Bullsh!t. Pre-capitalist societies could hardly be said to be hives of fun, ingenuity and endless creativity, no more than early capitalism. BUT surely you can't maintain that current capitalist societies/economies provide the sorts of limited opportunities as just fifty years ago for creativity, that jobs are just as boring and repetitive as so many were then ?

In the sixties and seventies, I worked in factories, Metters, Arnotts, Balfours, Kodak, in meat works, in a pug mill and in a tyre repair shop. THAT was often repetitive work, and occasionally very boring. Hence the flitting from one to another. Those jobs have almost all gone, they've been computerised, or shipped overseas.

Most jobs these days either tend to involve decision-making, problem-solving, hard choices, OR they confront a skilled worker with unpredictable situations: both pose the risk of being bounced for making a wrong choice, by one's employer or by one's client. Risk rather than boredom is probably more of a problem now than back in the 1950s or 1960s.

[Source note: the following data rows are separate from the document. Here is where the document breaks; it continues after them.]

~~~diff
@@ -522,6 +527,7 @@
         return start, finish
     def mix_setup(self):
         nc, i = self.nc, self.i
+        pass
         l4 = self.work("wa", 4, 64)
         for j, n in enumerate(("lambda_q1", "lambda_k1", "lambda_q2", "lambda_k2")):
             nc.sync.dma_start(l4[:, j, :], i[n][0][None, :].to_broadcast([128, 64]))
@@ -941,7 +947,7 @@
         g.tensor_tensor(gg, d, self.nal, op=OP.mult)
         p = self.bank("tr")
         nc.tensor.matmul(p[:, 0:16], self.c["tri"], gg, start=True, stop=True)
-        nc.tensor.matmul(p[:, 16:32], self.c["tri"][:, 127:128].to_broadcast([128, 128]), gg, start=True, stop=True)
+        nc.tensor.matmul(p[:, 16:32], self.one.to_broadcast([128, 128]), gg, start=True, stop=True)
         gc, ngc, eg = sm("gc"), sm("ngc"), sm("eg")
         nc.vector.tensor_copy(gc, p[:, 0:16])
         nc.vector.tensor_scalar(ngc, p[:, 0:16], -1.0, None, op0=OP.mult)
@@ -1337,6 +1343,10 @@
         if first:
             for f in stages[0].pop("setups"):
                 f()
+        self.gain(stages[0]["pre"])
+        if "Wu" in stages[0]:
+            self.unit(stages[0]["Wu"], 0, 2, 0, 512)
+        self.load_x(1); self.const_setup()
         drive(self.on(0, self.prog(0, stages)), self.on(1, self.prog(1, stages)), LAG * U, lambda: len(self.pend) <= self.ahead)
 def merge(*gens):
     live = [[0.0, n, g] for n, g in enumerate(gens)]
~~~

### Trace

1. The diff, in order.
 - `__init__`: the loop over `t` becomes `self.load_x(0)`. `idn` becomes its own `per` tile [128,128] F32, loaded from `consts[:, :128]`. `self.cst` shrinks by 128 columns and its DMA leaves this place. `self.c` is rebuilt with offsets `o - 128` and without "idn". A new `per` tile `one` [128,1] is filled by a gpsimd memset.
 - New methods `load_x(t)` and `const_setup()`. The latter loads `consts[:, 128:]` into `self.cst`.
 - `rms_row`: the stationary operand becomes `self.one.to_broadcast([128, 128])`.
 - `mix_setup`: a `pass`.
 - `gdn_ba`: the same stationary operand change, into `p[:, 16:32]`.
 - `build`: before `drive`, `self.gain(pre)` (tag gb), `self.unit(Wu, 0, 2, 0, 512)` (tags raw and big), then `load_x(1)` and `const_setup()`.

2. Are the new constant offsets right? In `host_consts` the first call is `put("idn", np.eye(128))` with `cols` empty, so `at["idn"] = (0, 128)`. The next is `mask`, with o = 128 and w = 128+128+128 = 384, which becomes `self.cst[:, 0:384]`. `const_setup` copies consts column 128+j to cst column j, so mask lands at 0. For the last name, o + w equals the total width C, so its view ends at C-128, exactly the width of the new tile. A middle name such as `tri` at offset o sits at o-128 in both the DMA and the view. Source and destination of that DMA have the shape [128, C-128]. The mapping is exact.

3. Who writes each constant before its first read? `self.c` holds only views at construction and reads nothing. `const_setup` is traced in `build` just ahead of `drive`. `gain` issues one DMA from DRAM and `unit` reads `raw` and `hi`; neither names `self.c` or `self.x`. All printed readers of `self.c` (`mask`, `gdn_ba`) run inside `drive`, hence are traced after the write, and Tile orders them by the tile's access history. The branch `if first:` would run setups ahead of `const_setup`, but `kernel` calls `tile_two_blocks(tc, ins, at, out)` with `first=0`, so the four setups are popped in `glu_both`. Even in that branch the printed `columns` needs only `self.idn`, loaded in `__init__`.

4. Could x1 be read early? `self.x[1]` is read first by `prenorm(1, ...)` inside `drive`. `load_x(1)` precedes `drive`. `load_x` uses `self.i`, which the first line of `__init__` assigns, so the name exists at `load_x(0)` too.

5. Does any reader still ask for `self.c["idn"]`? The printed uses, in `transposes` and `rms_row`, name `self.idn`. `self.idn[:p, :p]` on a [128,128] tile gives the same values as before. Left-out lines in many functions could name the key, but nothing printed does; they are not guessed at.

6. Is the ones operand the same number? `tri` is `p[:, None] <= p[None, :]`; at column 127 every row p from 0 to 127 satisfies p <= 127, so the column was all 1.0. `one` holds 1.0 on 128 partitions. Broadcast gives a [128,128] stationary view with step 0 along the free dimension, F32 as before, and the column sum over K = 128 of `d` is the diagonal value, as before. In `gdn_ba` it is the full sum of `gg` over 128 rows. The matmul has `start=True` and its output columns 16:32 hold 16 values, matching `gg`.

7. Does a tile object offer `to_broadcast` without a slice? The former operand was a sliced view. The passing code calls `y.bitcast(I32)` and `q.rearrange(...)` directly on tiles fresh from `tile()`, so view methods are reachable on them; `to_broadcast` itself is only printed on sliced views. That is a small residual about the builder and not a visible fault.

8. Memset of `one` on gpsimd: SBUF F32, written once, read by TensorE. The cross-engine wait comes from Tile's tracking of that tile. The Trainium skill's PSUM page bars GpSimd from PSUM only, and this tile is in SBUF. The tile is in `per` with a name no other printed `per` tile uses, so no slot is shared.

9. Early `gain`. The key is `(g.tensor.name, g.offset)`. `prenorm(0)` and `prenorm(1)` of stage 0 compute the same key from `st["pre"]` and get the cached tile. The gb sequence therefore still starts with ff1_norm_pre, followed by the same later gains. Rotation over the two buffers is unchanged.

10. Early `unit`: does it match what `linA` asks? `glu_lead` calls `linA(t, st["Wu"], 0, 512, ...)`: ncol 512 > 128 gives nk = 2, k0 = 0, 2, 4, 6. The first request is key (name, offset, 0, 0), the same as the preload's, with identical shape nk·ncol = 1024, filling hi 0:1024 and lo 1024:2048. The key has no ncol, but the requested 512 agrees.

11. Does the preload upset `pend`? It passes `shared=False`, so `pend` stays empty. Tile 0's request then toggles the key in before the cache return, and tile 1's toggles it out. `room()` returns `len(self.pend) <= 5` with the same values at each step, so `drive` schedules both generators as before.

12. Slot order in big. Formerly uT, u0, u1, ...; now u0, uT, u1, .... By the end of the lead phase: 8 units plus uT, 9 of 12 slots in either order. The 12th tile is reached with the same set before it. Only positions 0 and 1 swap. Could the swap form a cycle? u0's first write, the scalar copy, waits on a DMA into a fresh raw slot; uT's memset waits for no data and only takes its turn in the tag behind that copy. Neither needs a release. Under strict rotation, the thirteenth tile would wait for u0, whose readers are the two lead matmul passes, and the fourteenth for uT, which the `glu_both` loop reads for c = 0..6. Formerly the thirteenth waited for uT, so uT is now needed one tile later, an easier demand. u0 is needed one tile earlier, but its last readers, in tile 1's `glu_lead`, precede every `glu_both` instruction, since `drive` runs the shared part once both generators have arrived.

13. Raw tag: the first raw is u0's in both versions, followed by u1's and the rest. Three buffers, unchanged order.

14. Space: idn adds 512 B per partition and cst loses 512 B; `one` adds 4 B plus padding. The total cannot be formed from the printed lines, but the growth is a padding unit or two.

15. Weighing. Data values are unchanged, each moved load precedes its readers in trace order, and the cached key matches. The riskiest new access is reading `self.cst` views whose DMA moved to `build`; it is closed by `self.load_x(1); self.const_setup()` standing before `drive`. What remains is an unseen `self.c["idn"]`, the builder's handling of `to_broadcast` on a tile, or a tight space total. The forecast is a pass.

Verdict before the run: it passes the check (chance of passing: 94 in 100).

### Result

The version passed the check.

Perhaps Marx would say that it is all a function of the development of productive forces and the differentiation of labour, a consequence of capitalism's inevitable need - which they would agree with - for constantly innovating, up-grading and up-skilling. But in the process, work has become less repetitive, more 'judgmental' and - dare I say it - more interesting, more 'challenging', more 'exciting'.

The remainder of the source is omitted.